食べ物に関する雑学集 - 真・役に立たない駄話

近頃の山菜は、山では採れないのか?

 ほろりとした苦味が持ち味の「たらの芽」や「ふきのとう」などの山菜。春
の訪れを告げる野菜として人気があるが、じつはこれらの多くは、山で採れた
ものではないという。最近、山菜が採れるのは、もっぱら温度管理されたハウ
スの中だ。

 ハウス栽培の山菜は、苗床に穂木を植えてから、40日ほどの短期間で栽培
し、出荷されている。だから、ハウスものは、4月下旬から出回る天然ものよ
り、1ヶ月ほど早く店頭に並ぶことになる。

 そのうえ、ハウスものは、短い期間で栽培されているので、天然ものよりも
えぐ味が少なく、色もいい。
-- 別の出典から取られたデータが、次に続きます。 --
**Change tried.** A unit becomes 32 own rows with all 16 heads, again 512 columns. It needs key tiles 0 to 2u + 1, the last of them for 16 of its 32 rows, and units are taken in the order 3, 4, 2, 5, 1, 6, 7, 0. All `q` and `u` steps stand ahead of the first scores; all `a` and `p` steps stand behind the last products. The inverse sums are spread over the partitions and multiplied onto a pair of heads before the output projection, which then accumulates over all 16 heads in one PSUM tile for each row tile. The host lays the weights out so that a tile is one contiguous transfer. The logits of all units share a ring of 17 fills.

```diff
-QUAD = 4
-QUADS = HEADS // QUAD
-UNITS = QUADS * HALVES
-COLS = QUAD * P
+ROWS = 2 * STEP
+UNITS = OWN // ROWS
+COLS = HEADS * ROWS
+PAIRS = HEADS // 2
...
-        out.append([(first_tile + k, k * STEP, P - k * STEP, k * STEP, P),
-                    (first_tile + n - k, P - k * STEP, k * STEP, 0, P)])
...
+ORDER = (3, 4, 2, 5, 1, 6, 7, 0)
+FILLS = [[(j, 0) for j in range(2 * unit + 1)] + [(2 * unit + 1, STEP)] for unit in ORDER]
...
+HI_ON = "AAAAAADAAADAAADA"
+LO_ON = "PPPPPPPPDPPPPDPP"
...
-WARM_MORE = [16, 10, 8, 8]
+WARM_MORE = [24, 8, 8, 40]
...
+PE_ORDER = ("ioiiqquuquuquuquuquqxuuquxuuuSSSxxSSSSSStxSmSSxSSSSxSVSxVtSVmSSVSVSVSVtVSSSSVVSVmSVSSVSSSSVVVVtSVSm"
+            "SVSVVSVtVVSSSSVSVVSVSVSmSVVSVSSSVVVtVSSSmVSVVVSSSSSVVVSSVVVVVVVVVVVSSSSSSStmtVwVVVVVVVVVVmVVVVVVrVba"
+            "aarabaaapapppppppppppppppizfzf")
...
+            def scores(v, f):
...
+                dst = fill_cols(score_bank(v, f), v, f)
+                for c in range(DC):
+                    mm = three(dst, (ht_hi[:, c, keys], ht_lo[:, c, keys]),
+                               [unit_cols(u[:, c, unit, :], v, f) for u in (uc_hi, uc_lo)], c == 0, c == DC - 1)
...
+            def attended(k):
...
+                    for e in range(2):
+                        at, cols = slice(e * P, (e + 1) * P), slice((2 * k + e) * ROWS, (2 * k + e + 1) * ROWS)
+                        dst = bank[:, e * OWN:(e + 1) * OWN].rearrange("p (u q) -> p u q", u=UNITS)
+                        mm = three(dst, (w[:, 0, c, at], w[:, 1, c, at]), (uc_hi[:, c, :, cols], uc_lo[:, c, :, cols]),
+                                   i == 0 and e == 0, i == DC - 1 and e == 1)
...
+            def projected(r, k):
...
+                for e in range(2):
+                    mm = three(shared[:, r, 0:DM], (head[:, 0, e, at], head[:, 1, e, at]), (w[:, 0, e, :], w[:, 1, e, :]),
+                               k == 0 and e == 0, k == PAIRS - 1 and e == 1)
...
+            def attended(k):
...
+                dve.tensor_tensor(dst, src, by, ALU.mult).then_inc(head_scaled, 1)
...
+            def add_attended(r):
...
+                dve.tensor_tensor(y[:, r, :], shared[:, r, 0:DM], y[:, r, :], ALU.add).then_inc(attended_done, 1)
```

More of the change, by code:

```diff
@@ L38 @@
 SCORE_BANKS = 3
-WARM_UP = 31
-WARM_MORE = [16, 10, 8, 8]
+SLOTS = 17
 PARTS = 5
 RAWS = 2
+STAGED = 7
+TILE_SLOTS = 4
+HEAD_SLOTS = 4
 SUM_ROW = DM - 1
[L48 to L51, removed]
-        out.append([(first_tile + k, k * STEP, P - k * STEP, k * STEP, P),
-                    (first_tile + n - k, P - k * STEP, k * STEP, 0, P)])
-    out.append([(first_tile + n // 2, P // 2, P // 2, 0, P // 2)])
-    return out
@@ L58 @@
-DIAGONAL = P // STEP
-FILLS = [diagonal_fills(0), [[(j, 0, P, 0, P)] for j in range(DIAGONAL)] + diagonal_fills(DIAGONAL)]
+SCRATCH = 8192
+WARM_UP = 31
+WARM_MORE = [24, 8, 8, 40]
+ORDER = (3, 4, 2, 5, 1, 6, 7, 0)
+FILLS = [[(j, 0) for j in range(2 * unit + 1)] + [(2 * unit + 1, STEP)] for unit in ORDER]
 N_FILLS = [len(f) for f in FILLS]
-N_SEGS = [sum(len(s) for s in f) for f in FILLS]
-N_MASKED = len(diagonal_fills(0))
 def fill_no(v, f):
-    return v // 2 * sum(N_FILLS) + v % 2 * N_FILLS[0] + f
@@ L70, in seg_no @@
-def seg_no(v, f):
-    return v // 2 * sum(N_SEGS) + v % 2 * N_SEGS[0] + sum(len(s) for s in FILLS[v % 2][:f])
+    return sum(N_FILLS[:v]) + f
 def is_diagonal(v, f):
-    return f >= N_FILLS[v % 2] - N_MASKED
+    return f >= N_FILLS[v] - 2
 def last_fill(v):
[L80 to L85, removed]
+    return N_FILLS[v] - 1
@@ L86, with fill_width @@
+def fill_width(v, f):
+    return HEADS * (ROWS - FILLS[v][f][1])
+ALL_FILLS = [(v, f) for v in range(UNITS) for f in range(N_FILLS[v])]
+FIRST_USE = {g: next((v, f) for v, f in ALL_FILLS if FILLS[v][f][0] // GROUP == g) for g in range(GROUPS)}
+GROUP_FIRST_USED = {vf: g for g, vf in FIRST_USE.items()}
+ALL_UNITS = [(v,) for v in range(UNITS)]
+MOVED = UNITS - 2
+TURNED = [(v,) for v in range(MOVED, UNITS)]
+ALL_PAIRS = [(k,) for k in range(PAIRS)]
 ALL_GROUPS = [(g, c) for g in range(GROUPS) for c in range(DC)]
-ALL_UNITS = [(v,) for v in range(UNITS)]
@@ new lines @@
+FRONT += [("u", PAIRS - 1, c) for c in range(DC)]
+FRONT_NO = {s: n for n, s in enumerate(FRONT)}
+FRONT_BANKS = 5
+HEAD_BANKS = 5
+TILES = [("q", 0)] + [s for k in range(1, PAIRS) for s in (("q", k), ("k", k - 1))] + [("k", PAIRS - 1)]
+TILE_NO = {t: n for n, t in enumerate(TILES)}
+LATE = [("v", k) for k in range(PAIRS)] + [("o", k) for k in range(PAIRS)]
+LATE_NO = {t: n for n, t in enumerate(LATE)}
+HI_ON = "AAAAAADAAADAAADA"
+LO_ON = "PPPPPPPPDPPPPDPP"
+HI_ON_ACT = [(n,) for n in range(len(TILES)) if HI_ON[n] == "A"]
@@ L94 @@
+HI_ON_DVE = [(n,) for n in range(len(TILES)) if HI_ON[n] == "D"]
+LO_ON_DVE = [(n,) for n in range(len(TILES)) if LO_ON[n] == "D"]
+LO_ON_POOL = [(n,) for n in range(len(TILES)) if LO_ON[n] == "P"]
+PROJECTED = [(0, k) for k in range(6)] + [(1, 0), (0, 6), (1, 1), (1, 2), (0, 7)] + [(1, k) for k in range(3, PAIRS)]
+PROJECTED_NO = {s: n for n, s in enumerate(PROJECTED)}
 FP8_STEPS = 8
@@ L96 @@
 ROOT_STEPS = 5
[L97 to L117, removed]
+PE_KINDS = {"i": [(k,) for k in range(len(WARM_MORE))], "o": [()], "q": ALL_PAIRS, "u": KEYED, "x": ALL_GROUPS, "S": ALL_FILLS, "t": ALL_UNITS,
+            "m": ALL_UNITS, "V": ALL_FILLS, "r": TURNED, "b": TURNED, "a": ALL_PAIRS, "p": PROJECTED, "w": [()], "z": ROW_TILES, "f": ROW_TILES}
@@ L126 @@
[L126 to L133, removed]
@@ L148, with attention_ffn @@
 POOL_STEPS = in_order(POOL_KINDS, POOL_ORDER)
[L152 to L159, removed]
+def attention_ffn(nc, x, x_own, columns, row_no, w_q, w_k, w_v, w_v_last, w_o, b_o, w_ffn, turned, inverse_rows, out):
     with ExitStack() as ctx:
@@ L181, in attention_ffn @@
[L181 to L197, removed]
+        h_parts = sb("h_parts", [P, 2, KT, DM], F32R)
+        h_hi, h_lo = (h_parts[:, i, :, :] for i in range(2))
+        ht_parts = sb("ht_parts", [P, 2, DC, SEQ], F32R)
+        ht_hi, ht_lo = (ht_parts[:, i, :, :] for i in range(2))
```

苦味やアクが苦手な人には、天然ものよりも、む
しろハウス物のほうが好評のようだ・・・

京野菜を作っているのは埼玉県?

 「壬生菜」「金時にんじん」「みず菜」などの京野菜は、「京都で作ってい
る野菜だから京野菜」と思っているかもしれない。だが、最近は京都以外の土
地でも、盛んに栽培されているという。

 たとえば、壬生菜は埼玉、金時にんじんは香川や岡山、みず菜は全国各地で
栽培され、出荷されている。現在では、京野菜は、かならずしも京都産とは限
らない。

 そもそも、京都で作られている京野菜の生産高は非常に少ない。そのため、
京都市内でも、他県産の京都産が出回っているのが現状だ・・・

野菜の原産地が細かくわかっているのはなぜ?

 白菜やネギは中国。タマネギやほうれん草は中央アジア、ジャガイモやトマ
トは南アメリカが原産地だといわれている。なぜ、これらの野菜は、細かく原
産地がわかっているのだろうか?

 この謎を解いたのは、ロシアの植物学者バビロフ博士。バビロフは、今から
60年ほど前に世界中を歩きまわり、野菜の原産地を調査したことで、その名
が知られている。

 そのとき、バビロフが注目したのは、野菜の突然変異だった。突然変異が多
く見られる地域ほど、その野菜が出来て長く時間がたった場所、つまり野菜の
原産地であるはずだと考えたわけだ。その結果、主な野菜の原産地は、11の
地域に特定されることが判明した。